Fast Forward A Little
I know I’ve skipped a little, but didn’t get many pics of the install between these two points. From left to right:
- I shoved a vertical 2×4 snug between the top of the shelf and the ceiling of the inside. This allowed me drill and mount stuff on the wood without drilling the inside of the freezer. You can see my beergas tank for my stout which goes to the far right faucet, and my old 5lb co2 tank, which is now a 20lb tank. I i have a 6 way gas distribution manifold, and 5 of them go down to the bottom, and one stays at the top. The regulator has two gauges, one feeds the manifold, and the other feeds a single keg for either high pressure soda/water or force carbing.
- You can see I’ve replaced the pink stuff with a piece of wood. Much better. Gas lines fed. Highly recommend EVABarrier lines with duotight fitting. Made life EASY. Cleaning is also a breeze.

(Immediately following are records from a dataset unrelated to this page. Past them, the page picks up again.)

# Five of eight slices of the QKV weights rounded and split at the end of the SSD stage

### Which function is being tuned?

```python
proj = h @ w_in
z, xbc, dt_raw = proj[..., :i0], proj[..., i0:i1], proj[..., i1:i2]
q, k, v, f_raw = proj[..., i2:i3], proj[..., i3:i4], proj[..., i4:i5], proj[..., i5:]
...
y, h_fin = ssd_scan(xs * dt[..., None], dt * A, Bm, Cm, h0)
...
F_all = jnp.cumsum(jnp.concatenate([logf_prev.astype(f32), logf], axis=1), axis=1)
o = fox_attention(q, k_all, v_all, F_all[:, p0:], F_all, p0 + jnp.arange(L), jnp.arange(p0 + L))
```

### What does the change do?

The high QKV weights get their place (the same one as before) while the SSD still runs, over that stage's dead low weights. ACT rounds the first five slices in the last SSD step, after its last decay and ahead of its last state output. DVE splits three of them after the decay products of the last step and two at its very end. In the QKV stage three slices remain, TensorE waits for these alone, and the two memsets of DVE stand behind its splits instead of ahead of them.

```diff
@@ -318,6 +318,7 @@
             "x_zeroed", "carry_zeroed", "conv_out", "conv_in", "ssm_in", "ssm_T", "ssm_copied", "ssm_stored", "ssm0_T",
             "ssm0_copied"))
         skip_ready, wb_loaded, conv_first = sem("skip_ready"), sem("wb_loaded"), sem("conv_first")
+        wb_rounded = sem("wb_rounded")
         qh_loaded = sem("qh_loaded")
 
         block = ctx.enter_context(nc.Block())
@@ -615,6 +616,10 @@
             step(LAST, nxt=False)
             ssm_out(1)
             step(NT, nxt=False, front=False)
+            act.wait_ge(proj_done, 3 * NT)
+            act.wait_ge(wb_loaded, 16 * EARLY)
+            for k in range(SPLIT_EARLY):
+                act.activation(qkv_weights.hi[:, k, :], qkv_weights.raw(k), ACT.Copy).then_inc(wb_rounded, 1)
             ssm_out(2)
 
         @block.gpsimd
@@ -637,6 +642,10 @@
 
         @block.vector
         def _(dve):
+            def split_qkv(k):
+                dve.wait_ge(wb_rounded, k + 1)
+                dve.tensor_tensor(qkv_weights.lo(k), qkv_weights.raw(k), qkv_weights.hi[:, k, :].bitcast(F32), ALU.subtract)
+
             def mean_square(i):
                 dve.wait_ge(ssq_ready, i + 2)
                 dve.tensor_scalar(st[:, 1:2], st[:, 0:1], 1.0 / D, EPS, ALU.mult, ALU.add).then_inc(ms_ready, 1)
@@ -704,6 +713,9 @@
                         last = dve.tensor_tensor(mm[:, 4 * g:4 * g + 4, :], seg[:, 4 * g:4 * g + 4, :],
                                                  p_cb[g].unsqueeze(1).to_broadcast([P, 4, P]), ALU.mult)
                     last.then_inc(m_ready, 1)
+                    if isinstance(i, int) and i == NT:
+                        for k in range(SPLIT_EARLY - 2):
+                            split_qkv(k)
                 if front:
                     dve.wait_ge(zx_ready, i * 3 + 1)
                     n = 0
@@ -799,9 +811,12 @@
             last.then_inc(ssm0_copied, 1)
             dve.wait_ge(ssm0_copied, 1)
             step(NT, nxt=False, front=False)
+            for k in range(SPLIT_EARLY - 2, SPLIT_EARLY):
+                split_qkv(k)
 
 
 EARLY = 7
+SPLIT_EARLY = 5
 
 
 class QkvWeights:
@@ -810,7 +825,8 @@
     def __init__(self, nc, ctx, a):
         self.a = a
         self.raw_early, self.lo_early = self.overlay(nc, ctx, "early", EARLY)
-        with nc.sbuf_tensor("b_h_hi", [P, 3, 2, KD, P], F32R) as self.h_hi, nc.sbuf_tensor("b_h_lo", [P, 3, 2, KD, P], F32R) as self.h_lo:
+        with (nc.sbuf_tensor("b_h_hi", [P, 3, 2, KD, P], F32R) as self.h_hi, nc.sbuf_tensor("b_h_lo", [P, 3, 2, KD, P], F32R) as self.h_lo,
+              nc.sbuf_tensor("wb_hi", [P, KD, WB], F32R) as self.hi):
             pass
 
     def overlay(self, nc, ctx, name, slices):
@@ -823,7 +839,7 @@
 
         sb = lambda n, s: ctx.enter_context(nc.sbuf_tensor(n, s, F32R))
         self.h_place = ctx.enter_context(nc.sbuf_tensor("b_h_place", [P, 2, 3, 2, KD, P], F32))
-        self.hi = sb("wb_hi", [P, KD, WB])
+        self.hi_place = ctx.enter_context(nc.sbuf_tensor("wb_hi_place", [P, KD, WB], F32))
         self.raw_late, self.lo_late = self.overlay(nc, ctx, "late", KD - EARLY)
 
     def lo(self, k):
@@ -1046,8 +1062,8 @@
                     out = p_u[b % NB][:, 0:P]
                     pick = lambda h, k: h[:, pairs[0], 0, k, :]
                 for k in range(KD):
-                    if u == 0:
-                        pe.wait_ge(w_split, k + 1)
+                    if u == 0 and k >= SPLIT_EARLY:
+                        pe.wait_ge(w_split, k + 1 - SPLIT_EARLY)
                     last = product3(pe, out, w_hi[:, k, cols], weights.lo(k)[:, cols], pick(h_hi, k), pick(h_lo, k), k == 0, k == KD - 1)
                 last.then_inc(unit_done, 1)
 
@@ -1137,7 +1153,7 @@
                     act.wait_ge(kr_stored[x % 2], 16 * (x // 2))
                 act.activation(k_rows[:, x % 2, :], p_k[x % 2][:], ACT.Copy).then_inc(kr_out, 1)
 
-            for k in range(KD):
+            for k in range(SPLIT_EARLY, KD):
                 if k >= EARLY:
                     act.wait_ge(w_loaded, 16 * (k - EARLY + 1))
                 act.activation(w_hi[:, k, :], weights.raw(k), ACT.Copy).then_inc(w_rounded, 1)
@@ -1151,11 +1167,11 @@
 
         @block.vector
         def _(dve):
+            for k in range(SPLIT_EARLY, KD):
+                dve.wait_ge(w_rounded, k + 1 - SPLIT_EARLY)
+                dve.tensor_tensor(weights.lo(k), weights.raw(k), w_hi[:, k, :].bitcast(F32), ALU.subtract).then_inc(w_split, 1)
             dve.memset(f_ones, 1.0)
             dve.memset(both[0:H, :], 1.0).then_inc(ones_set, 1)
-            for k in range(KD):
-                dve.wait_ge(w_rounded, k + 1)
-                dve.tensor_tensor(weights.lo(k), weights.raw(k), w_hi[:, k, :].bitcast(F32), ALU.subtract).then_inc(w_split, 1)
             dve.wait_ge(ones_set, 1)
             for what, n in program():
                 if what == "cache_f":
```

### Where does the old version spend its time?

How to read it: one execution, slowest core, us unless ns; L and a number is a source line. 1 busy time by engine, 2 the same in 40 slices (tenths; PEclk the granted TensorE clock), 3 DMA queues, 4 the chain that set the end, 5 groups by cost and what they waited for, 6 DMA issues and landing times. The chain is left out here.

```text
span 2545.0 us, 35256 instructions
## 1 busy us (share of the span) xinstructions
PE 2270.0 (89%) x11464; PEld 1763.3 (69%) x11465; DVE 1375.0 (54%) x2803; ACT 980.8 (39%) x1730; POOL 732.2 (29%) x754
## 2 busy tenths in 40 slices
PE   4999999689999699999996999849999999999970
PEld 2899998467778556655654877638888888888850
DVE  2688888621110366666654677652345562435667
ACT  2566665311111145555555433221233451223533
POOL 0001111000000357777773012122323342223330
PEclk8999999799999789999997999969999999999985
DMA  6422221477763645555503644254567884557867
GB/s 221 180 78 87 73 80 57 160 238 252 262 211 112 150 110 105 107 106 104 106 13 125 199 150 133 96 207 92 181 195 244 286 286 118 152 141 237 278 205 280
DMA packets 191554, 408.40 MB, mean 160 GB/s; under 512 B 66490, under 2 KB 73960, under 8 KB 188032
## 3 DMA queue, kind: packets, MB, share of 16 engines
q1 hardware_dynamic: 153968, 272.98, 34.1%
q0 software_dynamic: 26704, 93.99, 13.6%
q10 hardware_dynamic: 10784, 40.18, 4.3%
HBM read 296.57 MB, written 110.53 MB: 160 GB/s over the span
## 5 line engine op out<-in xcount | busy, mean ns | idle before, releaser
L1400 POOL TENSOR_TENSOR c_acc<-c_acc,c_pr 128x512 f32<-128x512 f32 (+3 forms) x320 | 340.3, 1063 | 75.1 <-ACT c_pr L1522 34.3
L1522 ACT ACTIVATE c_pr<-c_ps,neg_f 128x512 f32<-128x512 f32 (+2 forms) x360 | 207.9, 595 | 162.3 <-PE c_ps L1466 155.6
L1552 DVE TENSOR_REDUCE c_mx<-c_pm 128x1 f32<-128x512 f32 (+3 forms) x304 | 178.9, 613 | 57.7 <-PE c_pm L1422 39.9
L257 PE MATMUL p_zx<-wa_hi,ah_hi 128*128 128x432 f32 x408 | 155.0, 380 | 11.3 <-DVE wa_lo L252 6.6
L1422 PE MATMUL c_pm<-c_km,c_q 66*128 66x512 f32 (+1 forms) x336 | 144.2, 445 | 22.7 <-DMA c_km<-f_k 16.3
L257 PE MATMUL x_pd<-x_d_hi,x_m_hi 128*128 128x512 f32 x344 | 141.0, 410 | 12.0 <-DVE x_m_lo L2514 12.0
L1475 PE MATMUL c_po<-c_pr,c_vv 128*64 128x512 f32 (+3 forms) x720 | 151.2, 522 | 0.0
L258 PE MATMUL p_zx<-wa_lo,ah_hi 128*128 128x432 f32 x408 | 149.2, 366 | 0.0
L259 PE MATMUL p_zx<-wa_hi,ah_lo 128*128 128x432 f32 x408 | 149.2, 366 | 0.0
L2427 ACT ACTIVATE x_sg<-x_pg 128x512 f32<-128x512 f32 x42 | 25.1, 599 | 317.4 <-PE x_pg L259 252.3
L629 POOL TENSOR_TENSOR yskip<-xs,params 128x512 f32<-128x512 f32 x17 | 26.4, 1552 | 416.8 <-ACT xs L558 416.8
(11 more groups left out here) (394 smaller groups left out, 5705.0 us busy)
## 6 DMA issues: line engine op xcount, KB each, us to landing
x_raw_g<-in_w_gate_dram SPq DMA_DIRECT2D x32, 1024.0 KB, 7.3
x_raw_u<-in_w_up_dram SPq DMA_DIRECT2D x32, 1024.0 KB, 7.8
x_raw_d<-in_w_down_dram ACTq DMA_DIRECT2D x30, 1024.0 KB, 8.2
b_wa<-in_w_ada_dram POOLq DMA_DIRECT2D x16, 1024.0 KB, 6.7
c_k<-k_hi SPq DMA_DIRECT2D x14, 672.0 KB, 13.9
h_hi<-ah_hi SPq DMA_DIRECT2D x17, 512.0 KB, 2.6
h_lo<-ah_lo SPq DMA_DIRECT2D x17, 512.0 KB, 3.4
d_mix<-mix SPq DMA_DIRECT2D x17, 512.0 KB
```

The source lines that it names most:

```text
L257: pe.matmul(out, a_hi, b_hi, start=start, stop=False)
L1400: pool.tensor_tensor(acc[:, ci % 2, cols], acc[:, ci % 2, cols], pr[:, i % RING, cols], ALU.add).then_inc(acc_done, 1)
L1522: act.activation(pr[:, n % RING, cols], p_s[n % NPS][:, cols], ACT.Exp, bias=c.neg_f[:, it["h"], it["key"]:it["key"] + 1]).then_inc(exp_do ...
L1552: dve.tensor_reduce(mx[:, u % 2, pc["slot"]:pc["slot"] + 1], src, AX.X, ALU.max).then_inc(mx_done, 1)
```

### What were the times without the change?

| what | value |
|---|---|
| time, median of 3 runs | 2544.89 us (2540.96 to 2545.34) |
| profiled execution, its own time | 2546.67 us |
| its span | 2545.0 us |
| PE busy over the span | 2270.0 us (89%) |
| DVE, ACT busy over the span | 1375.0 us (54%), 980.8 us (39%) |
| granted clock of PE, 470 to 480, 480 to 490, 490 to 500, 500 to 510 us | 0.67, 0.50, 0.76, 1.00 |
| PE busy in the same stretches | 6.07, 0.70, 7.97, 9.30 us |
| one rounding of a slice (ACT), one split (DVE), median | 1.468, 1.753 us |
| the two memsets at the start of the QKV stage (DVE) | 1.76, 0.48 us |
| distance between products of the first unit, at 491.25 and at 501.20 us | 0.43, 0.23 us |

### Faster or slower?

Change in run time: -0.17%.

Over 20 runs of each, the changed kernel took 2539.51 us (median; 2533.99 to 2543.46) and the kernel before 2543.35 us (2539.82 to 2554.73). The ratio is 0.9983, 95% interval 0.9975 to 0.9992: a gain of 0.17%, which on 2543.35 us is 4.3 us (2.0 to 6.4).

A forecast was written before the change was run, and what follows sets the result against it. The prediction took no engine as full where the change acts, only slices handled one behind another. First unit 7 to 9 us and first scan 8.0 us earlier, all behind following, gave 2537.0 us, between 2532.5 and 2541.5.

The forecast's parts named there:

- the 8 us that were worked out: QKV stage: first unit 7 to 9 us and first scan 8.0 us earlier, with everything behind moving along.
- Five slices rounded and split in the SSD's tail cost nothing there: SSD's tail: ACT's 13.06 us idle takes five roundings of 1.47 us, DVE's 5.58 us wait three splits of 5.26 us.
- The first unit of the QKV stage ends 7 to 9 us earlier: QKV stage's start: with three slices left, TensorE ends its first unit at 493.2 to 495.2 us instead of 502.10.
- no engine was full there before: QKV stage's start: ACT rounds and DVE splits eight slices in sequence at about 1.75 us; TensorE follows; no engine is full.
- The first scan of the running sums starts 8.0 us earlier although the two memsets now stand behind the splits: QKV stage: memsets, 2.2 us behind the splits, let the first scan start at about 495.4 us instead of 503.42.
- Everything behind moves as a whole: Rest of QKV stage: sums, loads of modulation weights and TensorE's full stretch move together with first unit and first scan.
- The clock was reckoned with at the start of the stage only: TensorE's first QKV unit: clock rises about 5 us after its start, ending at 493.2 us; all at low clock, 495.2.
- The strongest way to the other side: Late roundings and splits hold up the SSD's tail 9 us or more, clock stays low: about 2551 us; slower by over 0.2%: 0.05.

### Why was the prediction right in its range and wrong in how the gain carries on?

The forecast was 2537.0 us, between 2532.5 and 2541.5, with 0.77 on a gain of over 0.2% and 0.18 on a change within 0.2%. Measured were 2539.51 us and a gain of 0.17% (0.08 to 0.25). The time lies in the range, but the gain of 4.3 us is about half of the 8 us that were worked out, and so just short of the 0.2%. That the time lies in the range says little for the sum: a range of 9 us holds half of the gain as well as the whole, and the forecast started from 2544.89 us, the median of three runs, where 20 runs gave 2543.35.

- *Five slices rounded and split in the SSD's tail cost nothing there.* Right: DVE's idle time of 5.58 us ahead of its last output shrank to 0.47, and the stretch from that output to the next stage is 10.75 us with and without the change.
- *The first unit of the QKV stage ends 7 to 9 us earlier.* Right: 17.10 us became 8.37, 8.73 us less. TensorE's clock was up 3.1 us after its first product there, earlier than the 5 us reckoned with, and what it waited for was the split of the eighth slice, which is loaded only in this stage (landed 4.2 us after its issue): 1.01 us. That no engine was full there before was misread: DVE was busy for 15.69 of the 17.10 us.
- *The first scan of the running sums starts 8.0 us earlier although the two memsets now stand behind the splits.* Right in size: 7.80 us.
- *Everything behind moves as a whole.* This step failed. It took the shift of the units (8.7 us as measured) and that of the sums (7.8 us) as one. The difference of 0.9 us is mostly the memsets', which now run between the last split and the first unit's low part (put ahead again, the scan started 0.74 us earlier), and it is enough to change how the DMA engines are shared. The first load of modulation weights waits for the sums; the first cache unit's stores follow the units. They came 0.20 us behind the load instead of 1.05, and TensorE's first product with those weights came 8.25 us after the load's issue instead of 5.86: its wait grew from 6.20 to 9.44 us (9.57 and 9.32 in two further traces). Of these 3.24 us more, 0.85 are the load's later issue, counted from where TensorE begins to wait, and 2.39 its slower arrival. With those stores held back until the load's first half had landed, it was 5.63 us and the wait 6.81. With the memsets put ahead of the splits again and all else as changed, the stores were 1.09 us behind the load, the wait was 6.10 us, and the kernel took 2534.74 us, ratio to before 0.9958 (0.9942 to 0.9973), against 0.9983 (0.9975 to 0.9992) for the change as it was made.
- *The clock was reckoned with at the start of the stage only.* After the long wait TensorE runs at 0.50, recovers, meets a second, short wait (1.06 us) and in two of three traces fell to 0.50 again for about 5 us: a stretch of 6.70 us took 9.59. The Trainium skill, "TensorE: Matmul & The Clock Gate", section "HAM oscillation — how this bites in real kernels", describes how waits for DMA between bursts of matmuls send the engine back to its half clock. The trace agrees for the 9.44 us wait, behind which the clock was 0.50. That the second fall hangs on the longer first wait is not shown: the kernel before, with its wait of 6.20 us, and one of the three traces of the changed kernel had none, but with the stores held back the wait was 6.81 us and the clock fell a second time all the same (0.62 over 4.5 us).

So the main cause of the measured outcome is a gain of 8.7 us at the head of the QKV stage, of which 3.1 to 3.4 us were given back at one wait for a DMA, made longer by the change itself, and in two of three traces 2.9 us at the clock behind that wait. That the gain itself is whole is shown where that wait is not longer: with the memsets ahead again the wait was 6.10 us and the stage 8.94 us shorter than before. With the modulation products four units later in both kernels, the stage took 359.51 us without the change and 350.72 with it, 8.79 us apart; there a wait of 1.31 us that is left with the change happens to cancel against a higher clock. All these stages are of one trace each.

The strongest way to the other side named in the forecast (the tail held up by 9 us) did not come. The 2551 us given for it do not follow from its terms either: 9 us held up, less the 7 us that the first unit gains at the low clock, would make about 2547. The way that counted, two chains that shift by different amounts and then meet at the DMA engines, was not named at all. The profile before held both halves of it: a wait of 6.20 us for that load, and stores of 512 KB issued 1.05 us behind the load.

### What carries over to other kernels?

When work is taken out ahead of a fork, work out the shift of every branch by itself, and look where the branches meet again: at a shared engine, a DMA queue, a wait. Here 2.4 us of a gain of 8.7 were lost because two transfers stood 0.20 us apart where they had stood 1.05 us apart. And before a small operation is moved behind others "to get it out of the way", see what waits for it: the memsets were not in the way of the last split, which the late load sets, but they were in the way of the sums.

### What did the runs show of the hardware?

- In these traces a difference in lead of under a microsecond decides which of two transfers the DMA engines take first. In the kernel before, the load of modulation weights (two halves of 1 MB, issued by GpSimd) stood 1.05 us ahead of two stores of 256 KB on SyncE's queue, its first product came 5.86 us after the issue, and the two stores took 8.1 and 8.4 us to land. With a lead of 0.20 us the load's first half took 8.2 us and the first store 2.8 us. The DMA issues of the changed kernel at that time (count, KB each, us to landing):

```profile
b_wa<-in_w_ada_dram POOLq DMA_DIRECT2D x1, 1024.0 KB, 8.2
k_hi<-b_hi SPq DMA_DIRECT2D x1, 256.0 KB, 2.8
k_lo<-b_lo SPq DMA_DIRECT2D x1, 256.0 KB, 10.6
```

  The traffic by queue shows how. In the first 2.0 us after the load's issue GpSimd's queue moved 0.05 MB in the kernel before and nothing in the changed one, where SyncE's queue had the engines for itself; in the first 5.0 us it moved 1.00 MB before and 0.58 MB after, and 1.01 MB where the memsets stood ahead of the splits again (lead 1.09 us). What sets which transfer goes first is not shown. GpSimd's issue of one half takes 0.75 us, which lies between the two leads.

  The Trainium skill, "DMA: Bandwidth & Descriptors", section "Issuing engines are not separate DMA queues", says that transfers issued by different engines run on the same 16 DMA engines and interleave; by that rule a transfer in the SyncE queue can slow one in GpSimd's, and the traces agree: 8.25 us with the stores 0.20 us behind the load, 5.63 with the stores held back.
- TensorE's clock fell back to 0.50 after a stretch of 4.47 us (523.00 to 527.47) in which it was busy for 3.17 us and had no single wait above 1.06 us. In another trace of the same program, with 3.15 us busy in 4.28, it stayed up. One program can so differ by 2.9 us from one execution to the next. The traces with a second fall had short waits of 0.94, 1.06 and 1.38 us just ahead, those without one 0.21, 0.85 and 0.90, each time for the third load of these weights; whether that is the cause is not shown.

- 7/8 faucets installed. Last one got delayed for some reason.
All said on done!
A final pic from the front, and inside when it’s fully loaded with kegs. I was able to keep some of the shelving with is jam packed with hops and yeast currently.
6 months later, I’ve still not gotten all 8 taps flowing at once. I’ve been close with 6 of 8, but at least it allows me to put new kegs in and leave kicked kegs for a little while until I get around to cleaning them.
Parts List & Cost
Just a quick note: I re-used some things from the older Keezer build, like my stout faucet, shank, a few tap handles, a couple of kegs, and misc. hardware. What I’ll do is list everything as if it was basic faucets and pretend like you’re going to build an 8 tap with no Nitro tap. That really ups the price. So let’s pretend its 8 regular co2 taps.
|Intertap Bottle Filler||$7||1||$7||Brewhardware.com|
|Gas Line/Fittings Kit||$10||8||$80||Brewhardware.com|
|Beer Line/Fittings Kit||$12||8||$96||Brewhardware.com|
|6 way manifold||$62||1||$62||Brewhardware.com|
|Jumper (from regulator to manifold)||$6||1||$6||Brewhardware.com|
|CPU Fan-Air Circulation||$14||1||$14||Amazon|
The only discrepency between the parts list and my build like I mentioned – No Nitro tap. So this means you need a 7 way manifold, or a 2nd manifold that was a 2 way split for the force carb/soda pressures.
Also, this is a lot of money, but in reality, I had a lot of this stuff already. I had 5 kegs before this project. I had a bunch of gas and beer line fittings and hardware too. I’d say I was just around $900 at time of build if you count the stuff I reused.
Also, can’t speak enough to the simplicity of the EVABarrier kits offered by bobby at brewhardware. Takes all the complexity of figuring out the hardware you need to figure out – Disconnects, tubing, beer nuts, connectors, scotchlocks, couplings, etc. Kidding about a few of those things.
Hope this gives some inspiration on building your kegerator!